Monday, 13 April 2009

BT Global Services - Part 6

(By Richard Holway 4.00pm 13th Apr 09) Last week I was emailed by a journalist who had been notified by a BT contractor that his rates were being cut by 30%. I was asked if this was true. I couldn’t verify it. But, judging by the Press Association report of 10th Apr 09 - BT cuts contractor wages – it now seems to have been confirmed. A few months ago BT Global Services ended the contracts of some 6000 IT contractors. This is on top of the one-year pay free for all BT’s workers.

Although a 30% cut is on the high side, Capgemini and others have already gone down similar routes. Also last Friday it was announced that Qinetiq was also introducing a pay free.

On the subject of BT Global Services, I was quoted in Silicon.com last week - BT deal quashes rumours of IT pull out – saying that “there was talk of BT having to make £1.7bn-worth of contingencies on its NHS IT contracts". I pointed out to the reporter, Nick Heath, that the £1.7b of contingencies related to all 17 ‘problem’ BT Global Services contracts – not just the NHS. And that the £1.7b wasn’t my figure anyway.

For the record, can I requote my ‘original’ HotViews piece of 2nd Apr. “It was not just the ex-Fujitsu sites that were being negotiated - it was the whole exposure that BT had to the NHS IT Programme. Readers will recall that BT Global Services had already had to announce provisions of £340m towards contract overruns on 15 out of 17 ‘problem’ contracts but had not announced the provisions required on the remaining two - one of which was the NHS. Rumours of the likely total provisions ranged all the way up to £1.7b. The fact that this agreement was nailed in the very last hour of BT’s Financial Year means that a more realistic provision figure can be announced with BT’s finals in May.”

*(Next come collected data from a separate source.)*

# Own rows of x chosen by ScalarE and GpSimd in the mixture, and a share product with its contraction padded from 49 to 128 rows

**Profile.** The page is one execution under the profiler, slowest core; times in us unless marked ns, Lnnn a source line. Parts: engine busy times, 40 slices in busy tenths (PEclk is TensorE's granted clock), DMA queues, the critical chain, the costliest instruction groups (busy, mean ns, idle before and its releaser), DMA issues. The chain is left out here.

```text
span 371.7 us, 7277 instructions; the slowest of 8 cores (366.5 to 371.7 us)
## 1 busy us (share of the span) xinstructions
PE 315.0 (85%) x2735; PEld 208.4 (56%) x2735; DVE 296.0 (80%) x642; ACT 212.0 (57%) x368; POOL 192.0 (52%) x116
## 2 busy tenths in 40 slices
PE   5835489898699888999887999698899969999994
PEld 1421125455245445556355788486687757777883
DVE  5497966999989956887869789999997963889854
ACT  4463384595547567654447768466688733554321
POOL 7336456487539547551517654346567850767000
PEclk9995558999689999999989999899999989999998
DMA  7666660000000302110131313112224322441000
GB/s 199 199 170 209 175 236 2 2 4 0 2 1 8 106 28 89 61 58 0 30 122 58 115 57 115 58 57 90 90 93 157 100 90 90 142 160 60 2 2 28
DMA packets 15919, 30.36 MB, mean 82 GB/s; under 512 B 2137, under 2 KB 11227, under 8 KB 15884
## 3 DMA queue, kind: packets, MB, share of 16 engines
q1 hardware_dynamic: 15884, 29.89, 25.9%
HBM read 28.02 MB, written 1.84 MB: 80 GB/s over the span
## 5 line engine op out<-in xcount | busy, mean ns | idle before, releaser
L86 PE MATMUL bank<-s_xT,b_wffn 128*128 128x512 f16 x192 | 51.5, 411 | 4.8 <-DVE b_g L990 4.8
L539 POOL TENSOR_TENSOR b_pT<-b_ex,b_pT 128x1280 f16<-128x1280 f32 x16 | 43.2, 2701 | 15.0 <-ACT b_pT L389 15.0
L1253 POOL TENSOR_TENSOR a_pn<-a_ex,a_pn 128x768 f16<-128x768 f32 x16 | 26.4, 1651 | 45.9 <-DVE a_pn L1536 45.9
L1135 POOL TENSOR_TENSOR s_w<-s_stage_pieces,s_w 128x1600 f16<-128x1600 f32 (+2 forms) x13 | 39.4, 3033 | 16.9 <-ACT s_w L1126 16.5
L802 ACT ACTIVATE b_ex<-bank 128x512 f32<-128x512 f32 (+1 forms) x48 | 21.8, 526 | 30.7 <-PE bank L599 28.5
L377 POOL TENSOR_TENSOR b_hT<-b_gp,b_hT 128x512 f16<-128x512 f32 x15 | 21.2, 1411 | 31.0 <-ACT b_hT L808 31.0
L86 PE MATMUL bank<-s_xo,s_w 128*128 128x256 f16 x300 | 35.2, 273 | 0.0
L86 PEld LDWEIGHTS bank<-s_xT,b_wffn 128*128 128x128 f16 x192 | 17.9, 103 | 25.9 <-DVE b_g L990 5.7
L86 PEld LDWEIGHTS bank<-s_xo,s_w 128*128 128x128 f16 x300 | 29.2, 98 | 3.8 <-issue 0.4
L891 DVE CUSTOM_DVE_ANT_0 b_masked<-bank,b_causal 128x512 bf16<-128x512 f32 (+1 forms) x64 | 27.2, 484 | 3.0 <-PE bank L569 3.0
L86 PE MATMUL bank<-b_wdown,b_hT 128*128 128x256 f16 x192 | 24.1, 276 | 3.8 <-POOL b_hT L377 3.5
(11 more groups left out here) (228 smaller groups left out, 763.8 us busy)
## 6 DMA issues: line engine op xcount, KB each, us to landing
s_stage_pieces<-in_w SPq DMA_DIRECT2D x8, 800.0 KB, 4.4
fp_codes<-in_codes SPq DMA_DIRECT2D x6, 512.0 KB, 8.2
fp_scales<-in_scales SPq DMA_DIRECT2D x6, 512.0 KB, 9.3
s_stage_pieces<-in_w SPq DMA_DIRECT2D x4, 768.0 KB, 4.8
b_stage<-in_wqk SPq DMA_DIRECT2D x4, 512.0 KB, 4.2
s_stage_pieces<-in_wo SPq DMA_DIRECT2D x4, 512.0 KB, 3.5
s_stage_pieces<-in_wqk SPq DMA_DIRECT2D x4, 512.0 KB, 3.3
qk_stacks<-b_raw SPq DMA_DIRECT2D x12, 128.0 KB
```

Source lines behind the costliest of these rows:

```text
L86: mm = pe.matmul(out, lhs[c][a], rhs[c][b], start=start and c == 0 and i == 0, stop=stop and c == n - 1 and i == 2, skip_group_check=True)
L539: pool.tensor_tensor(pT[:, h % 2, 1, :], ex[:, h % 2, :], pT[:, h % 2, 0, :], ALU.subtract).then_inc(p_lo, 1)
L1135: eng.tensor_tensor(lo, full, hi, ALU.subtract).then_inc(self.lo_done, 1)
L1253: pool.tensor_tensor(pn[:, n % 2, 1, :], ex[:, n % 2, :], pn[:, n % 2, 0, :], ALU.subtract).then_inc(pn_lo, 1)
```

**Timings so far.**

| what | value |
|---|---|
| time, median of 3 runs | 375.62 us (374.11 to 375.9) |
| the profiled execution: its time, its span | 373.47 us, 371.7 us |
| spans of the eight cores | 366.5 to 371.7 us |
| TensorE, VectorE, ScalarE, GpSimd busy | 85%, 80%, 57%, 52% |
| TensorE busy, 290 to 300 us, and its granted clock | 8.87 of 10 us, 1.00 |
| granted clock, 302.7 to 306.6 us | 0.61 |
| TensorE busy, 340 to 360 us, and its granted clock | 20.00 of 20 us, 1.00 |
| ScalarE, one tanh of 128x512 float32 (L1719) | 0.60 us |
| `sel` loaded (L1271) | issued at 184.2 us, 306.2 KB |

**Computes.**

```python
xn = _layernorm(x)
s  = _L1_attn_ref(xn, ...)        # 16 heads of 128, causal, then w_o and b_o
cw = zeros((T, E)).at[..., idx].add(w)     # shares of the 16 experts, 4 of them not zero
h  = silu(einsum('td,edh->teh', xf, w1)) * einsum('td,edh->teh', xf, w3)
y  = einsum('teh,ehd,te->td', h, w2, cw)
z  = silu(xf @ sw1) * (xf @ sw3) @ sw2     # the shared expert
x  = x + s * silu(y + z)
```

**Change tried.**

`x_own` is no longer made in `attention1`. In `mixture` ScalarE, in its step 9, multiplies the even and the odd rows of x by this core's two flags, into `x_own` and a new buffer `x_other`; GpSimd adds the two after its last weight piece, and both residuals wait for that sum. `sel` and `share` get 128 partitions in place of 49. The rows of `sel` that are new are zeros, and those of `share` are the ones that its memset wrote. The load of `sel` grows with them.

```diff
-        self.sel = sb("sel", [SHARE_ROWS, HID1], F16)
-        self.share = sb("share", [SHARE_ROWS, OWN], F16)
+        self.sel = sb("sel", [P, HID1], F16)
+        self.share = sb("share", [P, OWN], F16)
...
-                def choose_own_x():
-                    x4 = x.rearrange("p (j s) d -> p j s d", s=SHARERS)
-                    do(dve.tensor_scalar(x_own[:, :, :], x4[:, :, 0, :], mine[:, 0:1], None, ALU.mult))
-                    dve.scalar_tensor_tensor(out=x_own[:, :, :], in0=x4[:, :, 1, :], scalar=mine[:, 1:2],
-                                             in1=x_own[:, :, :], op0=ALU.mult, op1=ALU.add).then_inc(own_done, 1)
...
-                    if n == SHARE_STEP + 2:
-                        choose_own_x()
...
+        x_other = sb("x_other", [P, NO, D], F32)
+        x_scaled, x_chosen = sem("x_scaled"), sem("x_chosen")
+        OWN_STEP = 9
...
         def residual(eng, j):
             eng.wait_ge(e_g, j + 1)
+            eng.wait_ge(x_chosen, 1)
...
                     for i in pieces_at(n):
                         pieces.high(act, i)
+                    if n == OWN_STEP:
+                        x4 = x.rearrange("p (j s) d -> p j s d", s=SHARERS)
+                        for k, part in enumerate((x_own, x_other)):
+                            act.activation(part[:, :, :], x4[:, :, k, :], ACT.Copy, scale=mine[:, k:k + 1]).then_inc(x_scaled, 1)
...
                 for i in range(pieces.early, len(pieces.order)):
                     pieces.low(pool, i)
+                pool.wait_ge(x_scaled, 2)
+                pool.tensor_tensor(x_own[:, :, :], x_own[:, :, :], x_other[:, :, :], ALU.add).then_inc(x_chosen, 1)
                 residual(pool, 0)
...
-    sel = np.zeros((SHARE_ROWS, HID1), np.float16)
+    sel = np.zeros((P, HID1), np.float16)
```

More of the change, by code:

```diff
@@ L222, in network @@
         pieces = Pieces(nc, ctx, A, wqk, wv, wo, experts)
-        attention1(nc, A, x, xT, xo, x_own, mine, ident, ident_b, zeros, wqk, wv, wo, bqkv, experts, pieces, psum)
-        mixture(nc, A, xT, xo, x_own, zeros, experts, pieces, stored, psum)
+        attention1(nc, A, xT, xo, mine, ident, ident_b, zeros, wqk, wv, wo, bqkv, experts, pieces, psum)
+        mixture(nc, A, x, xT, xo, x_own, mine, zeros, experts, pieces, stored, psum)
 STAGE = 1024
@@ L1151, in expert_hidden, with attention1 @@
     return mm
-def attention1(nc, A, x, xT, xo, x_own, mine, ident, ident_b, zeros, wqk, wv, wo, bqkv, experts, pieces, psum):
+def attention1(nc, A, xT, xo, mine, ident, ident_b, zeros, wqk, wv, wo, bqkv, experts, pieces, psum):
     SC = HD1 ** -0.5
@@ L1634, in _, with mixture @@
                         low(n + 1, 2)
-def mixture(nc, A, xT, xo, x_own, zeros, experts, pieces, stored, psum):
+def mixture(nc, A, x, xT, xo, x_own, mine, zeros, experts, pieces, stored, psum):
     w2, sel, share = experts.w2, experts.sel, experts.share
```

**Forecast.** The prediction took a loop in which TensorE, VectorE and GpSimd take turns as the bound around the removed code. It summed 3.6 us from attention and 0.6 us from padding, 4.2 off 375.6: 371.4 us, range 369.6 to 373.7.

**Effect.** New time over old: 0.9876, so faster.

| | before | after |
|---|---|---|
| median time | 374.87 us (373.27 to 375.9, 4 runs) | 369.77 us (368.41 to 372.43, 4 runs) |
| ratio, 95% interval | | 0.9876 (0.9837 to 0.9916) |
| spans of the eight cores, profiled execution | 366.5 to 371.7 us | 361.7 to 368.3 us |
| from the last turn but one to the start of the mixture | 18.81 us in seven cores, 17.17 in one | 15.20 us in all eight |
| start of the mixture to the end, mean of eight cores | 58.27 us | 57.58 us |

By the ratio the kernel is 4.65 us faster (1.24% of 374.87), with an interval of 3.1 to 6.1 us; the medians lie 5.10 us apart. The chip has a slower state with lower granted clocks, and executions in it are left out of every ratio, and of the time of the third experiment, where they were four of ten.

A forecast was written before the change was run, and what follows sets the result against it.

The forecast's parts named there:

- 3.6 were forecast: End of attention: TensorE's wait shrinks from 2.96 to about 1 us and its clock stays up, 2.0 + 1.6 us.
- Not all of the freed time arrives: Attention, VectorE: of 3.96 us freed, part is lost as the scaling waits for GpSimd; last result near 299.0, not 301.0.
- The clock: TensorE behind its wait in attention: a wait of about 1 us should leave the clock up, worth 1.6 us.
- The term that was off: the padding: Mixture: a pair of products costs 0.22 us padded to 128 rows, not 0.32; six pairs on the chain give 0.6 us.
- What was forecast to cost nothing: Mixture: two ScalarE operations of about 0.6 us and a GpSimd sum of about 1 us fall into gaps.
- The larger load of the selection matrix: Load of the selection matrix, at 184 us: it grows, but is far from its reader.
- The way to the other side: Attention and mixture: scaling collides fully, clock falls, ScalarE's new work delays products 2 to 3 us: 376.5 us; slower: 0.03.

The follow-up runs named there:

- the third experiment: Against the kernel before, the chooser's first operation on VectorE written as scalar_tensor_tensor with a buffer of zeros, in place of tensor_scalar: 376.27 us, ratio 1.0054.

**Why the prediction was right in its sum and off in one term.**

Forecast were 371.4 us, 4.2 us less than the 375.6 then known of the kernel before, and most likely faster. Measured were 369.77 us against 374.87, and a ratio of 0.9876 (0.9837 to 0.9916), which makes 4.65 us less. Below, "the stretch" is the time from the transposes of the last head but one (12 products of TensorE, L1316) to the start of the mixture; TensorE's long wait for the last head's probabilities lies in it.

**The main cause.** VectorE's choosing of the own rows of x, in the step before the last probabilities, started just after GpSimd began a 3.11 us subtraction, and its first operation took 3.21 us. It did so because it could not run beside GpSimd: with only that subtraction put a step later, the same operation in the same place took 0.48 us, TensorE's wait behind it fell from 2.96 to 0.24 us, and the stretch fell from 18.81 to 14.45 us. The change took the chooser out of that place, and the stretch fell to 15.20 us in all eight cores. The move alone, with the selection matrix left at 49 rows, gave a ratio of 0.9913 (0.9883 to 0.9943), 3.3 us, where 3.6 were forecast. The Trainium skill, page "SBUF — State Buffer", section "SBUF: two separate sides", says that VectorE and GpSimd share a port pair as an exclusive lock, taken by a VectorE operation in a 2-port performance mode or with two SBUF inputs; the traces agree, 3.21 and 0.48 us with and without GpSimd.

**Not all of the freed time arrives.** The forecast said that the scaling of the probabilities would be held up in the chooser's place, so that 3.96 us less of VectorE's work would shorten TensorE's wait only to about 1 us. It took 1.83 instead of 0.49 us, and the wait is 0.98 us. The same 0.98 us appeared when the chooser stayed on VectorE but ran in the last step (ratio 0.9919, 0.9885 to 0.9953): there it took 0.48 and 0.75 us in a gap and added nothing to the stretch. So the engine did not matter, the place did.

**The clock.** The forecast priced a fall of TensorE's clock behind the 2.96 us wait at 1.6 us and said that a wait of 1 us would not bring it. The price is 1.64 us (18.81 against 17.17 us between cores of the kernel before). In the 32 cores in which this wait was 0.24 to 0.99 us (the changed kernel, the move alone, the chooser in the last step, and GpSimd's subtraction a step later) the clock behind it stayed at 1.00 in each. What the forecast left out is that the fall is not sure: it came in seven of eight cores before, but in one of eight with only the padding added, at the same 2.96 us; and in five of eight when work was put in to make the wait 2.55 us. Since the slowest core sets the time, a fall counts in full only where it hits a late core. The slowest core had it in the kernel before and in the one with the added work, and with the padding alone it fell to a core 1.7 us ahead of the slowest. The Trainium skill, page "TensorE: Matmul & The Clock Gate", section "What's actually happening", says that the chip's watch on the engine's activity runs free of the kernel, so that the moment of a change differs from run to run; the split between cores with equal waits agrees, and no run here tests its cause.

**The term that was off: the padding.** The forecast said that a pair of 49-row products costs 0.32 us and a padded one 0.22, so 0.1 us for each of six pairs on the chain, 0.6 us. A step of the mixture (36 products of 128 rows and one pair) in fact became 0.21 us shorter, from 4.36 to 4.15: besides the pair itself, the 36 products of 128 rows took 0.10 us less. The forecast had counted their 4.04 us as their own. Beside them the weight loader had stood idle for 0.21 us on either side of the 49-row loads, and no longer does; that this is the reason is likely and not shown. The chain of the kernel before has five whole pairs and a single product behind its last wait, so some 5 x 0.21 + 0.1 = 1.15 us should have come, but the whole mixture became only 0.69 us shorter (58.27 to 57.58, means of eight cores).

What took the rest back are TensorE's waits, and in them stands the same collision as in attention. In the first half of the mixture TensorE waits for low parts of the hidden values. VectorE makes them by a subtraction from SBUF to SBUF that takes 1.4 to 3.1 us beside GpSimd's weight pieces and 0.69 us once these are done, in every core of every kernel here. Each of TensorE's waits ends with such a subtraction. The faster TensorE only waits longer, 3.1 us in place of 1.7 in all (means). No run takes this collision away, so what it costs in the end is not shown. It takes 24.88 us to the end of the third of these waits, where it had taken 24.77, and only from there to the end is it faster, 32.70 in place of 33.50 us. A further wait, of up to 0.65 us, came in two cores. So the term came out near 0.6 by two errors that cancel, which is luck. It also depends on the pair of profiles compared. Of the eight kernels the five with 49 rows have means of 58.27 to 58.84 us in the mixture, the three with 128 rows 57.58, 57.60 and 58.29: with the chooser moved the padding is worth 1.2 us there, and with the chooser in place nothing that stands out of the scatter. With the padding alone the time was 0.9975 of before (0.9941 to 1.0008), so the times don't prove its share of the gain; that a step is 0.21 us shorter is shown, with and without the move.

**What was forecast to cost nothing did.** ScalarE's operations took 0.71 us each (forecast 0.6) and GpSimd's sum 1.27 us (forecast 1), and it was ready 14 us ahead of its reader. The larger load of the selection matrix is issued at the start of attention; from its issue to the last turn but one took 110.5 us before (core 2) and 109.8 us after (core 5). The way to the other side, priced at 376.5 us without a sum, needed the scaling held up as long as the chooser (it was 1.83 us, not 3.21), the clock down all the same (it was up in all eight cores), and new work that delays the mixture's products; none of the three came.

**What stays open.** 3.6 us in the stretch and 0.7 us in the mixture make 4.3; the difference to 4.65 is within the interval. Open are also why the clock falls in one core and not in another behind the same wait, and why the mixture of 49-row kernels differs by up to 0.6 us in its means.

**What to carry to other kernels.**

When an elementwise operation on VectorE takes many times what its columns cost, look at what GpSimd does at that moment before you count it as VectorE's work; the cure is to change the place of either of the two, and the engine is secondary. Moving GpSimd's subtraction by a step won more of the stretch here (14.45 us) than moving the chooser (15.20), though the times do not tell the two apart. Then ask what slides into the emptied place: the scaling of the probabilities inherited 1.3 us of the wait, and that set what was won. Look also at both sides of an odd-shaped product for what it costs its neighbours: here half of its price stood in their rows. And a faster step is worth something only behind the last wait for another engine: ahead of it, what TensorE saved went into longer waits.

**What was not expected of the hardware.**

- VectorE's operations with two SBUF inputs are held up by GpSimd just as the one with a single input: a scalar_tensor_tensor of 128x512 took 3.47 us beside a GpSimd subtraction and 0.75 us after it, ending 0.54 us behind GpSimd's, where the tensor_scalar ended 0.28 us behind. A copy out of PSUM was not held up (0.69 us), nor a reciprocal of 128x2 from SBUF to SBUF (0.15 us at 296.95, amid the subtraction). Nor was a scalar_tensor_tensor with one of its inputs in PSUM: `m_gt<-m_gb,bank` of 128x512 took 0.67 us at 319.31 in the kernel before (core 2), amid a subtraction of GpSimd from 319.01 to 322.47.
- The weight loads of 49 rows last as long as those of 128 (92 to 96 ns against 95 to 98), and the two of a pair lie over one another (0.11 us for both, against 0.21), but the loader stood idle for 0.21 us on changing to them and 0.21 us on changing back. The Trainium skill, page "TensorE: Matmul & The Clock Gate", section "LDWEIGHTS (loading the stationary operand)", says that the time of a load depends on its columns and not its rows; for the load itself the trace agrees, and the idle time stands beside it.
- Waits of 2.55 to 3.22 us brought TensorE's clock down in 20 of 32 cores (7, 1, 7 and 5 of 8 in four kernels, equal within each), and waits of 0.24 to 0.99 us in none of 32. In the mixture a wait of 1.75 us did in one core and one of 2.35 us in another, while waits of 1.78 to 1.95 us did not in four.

That is still the situation as far as I understand it. Who knows what the total provisions will be but I wouldn’t be surprised if they topped £1b. It is all a pretty sad indictment on BT Global Services' previous senior executives that this situation has arisen.

There are many articles on BT in the weekend papers. Perhaps one of the more ‘interesting’ is The Agenda piece in the Sunday Times.- Accountants now make the calls at BT. The article seemed to pin all the blame on Francois Barrault – which seems a lttle unfair as the problem contracts pre-date his 18-month tenure as CEO by several years. However, I did rather like “We are discovering it was a trick of the light. In the Verwaayen era it appears BT was long on strategy, spin and optimism, but short on financial delivery”.

The Sunday Times article included the following paragraph:

"Sir Michael Rake, BT’s chairman, and Ian Livingston, his chief executive who took over last June, will use next month’s results to draw a line under BT’s past and tackle Global Services once and for all. It could still be a growth engine, but not if the overoptimistic profit assumptions built into its two largest contracts aren’t rewritten. In good times these operations can be sold as one-time sales. If that was true today it would be the same as BT’s market value. That is before you include the group’s other divisions."

I’m not quite sure where John Waples (the author of the piece) got this 1x revenue figure from! CSC trades on a PSR of 0.35 as does Logica. Capgemini is on 0.42. HP paid $13.9b for EDS’ $22.1b – ie a PSR of 0.62. Even the highest of the lot, Accenture, is on 0.75. If anyone currently valued BT Global Services at more than a PSR of 0.5, I’d eat my hat.

I guess we will all have to wait until the May full year results announcement to learn the full 'bloody' picture.